One who is offended by another’s assessment of their life choices indicates a degree of insecurity in those choices. In contrast, anyone who is truly confident in their choices and beliefs, their conscience will insulate from even the harshest of words. A snapshot of my life reveals a series of career and life choices that many in modern culture, the media and even my old circle of friends today publicly revile: lawyer, government employee, executive in the military-industrial complex, political and social conservative and Christian. I’ve been unfriended occasionally on social media, but have never unfriended anyone. I feel that every individual deserves respect and a fair hearing on their beliefs, if they choose to share them.
But we live in a society that’s much different than the one I knew as a child and young man. My home was a safe place – but the outside world (my neighborhood, my school, my places of employment) all were jungles that I had to learn to deal with or be labeled a mama’s boy. Today society tries to over-protect young people (with the odd exception of the most innocent of all, the unborn child), and demands the creation of “safe zones,” castigating anyone who violates those zones. The result: a society of new entrants into the adult population easily offended and unable to deal with even the most basic of challenges that life will inevitably throw their way.

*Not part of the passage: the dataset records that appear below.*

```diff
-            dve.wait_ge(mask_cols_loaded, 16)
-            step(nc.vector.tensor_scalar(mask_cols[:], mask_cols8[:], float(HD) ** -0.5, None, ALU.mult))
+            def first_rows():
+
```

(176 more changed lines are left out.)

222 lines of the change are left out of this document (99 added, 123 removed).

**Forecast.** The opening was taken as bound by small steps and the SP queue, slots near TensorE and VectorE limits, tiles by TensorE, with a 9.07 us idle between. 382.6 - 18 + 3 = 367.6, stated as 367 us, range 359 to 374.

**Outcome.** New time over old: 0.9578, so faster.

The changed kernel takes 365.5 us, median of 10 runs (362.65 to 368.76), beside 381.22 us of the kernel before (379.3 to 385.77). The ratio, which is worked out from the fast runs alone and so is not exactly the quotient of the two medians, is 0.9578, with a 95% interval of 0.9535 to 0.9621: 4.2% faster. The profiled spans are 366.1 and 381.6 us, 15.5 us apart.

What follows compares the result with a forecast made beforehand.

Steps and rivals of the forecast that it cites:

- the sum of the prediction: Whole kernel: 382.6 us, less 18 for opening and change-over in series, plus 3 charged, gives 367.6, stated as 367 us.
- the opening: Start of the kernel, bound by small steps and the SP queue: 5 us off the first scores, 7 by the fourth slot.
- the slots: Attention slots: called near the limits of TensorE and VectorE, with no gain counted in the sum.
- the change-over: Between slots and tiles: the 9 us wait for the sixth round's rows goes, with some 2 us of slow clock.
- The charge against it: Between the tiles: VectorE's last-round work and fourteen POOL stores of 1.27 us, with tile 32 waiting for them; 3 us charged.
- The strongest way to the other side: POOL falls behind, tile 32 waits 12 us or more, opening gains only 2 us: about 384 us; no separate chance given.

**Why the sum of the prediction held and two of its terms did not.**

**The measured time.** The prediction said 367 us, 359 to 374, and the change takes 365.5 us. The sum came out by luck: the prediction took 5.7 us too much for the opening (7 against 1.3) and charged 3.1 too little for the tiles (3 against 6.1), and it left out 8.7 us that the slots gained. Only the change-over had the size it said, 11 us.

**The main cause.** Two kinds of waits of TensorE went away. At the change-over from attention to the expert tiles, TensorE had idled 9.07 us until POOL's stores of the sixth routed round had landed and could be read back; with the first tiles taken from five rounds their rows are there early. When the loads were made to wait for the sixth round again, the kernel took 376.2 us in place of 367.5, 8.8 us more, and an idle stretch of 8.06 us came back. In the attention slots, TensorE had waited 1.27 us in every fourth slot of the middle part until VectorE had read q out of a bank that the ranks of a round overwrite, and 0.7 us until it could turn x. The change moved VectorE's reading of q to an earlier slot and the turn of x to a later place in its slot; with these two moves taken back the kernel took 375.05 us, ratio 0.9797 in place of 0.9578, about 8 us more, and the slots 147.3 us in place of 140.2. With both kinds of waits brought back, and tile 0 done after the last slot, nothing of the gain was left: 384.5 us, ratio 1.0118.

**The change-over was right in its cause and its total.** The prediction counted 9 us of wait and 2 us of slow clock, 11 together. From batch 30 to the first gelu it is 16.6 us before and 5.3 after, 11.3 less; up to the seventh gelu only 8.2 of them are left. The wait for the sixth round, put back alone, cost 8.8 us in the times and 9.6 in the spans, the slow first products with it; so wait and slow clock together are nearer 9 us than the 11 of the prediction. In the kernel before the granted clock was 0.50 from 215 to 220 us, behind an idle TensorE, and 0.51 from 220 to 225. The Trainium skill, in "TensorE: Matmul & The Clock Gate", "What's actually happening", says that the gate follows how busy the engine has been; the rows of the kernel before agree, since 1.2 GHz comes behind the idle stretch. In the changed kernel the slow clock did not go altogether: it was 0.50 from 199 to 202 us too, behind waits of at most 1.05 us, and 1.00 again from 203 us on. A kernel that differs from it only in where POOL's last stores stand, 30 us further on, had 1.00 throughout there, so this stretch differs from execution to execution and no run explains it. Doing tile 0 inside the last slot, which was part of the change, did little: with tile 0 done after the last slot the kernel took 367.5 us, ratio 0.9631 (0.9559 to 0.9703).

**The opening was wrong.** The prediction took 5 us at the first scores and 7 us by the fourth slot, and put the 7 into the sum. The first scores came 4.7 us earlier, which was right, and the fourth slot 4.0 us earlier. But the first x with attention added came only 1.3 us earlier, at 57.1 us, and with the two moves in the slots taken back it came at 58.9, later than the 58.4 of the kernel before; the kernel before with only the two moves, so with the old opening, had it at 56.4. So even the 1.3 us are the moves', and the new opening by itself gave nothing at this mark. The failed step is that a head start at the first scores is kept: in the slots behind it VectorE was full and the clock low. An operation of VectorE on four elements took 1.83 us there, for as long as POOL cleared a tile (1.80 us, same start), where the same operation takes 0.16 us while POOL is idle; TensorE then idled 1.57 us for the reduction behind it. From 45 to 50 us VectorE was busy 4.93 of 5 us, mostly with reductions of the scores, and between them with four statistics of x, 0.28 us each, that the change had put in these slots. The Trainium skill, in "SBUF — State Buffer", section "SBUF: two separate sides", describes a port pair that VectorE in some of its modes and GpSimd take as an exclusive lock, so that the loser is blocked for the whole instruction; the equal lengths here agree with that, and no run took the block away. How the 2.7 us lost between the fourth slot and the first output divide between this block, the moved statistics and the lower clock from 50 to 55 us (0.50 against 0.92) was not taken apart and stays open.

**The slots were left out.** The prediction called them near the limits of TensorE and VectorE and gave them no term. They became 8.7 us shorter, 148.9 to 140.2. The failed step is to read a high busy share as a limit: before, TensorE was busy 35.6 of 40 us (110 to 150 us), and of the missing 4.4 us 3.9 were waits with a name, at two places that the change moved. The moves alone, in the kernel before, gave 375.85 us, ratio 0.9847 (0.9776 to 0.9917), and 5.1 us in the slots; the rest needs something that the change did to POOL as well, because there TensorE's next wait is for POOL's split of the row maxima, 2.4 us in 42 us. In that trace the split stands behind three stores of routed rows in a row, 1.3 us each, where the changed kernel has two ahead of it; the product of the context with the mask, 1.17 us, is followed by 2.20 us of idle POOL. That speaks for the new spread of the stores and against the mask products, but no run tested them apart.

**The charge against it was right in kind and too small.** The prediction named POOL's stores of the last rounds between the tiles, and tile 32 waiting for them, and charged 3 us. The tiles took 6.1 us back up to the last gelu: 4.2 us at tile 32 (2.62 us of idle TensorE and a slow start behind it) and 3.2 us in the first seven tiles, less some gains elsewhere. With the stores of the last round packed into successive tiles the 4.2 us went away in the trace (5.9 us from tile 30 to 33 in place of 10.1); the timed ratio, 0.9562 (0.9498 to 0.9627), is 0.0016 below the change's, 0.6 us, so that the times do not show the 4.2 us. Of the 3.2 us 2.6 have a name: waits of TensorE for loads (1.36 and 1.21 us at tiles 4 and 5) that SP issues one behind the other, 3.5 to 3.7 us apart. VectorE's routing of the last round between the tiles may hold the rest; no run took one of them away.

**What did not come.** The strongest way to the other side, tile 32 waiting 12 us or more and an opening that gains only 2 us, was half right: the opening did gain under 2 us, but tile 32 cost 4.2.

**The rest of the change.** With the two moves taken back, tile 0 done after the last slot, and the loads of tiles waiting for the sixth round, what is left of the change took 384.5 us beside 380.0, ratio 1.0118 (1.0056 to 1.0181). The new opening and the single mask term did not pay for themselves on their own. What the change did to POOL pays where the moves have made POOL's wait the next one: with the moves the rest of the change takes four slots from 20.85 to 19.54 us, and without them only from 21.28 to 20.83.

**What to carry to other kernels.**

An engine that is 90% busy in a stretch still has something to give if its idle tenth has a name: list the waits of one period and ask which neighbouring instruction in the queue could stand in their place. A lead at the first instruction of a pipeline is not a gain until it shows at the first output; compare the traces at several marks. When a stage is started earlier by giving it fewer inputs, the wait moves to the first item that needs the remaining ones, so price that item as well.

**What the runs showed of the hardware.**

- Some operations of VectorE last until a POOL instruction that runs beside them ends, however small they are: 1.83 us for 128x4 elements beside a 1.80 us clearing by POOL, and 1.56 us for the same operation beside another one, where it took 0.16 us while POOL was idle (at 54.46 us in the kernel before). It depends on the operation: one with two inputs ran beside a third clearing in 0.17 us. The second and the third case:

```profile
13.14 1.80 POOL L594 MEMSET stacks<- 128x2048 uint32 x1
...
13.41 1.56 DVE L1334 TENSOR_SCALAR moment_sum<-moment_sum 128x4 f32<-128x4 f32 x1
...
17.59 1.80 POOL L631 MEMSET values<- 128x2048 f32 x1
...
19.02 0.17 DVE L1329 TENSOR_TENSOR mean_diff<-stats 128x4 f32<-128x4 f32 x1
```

This is evidenced every day across social media. The adult world is not as nurturing as the one that protected these young people in the classroom, so when they freely express their views about life in the public domain, expecting others will agree with them, they get a rude awakening. Few know how to respectfully respond to those who hold contrary opinions nor how to deal with even the most modest critiques of their own life choices and beliefs.
Whatever a person’s beliefs and choices, if sincerely held, there’s no reason to be offended by another who professes a contrary opinion, and there’s no need to justify yours to them – though plenty of valid reasons to explain them.